Wherever the word "scalar" shows up in the data, report the line it sits in.

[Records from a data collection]
__________________________________________________

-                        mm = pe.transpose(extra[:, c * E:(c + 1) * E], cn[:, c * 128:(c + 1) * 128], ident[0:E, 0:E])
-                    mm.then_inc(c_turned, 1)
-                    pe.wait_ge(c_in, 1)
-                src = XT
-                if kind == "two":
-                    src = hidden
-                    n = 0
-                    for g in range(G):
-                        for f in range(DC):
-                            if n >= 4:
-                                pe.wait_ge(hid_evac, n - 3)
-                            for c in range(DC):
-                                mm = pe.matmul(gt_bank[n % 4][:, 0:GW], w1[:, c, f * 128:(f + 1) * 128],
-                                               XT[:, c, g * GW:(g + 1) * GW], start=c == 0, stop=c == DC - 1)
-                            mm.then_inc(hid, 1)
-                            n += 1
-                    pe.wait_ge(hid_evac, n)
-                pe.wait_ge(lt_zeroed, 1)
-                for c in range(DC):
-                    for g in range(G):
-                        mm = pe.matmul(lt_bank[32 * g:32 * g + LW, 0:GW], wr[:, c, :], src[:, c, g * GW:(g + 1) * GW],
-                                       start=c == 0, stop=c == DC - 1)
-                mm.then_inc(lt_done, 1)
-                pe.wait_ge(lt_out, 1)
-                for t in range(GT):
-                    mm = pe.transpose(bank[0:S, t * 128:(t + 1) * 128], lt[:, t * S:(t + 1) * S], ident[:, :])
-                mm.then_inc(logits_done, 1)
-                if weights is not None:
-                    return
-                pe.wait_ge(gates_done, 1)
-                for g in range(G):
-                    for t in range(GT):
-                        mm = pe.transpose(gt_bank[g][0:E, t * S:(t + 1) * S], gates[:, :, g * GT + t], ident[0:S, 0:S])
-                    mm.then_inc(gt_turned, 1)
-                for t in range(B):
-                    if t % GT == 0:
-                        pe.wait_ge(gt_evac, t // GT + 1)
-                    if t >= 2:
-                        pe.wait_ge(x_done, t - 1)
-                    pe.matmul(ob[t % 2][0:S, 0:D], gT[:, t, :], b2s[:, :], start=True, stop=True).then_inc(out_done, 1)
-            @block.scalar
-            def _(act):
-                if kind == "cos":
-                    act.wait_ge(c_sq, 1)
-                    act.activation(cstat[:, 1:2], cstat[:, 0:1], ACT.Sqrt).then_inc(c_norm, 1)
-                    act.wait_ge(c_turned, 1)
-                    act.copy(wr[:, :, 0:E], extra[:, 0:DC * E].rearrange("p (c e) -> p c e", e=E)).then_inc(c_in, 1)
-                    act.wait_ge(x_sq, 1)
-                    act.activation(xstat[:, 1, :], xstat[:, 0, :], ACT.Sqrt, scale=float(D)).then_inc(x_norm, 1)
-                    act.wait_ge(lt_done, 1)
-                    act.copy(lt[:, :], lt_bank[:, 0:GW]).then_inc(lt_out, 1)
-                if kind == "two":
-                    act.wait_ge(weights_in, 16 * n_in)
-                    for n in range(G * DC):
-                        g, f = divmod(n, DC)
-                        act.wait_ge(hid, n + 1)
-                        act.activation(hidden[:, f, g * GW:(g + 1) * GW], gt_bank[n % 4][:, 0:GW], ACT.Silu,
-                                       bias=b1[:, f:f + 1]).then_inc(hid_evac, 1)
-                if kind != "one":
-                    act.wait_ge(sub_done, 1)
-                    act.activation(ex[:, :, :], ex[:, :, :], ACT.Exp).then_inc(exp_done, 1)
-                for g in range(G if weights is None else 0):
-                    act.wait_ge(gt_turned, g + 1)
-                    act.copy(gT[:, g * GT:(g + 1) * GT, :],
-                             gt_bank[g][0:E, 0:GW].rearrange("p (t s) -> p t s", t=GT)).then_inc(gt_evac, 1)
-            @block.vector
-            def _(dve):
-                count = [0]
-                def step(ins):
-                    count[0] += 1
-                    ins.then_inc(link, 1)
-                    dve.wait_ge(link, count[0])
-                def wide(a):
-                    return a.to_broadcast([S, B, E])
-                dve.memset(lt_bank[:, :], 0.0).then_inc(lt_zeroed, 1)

__________________________________________________

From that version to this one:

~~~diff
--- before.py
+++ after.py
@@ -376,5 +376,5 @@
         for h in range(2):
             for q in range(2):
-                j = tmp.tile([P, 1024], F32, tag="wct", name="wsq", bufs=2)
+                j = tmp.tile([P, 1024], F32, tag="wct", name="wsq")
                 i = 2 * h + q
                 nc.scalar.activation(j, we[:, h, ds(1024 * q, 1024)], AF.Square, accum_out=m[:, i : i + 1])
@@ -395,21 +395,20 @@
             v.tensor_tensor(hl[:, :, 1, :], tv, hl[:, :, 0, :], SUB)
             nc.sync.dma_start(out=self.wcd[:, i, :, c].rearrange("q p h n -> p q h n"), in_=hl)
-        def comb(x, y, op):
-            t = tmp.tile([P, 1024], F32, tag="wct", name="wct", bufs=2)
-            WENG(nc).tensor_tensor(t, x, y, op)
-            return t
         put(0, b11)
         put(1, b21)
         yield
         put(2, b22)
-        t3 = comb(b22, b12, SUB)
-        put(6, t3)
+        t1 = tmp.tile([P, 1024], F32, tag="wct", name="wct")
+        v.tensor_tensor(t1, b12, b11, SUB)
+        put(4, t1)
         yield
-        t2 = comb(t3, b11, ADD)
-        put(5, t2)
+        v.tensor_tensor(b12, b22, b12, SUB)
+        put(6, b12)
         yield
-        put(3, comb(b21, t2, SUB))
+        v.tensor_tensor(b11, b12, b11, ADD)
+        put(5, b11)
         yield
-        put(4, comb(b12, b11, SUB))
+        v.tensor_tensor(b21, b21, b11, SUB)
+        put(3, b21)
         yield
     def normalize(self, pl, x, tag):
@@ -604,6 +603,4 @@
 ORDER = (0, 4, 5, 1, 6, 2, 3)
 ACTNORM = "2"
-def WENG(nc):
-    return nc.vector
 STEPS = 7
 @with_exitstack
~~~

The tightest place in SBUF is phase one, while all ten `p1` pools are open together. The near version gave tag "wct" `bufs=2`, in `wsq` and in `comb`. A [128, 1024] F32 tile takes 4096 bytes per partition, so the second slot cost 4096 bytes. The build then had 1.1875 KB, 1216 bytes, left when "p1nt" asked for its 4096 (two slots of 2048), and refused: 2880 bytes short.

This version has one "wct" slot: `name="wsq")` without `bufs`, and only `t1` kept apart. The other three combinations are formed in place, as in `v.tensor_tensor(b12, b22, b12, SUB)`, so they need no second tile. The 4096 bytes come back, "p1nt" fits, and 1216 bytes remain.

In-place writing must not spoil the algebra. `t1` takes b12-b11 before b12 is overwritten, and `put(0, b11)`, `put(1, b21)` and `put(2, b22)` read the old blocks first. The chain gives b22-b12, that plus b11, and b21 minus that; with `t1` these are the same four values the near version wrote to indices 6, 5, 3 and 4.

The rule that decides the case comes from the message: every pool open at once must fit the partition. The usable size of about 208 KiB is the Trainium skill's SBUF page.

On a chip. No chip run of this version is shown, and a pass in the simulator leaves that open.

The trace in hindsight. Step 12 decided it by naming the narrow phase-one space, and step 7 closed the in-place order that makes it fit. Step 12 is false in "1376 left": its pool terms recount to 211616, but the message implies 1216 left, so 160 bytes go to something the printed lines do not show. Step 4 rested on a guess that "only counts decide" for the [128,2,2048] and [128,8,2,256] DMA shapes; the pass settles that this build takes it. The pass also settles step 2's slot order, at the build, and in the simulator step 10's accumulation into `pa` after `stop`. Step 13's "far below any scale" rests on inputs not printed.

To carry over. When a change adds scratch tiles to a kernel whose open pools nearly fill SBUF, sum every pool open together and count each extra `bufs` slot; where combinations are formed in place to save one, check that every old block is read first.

__________________________________________________

# Response to this task
-            @block.scalar
                 nc.scalar.activation(j, we[:, h, ds(1024 * q, 1024)], AF.Square, accum_out=m[:, i : i + 1])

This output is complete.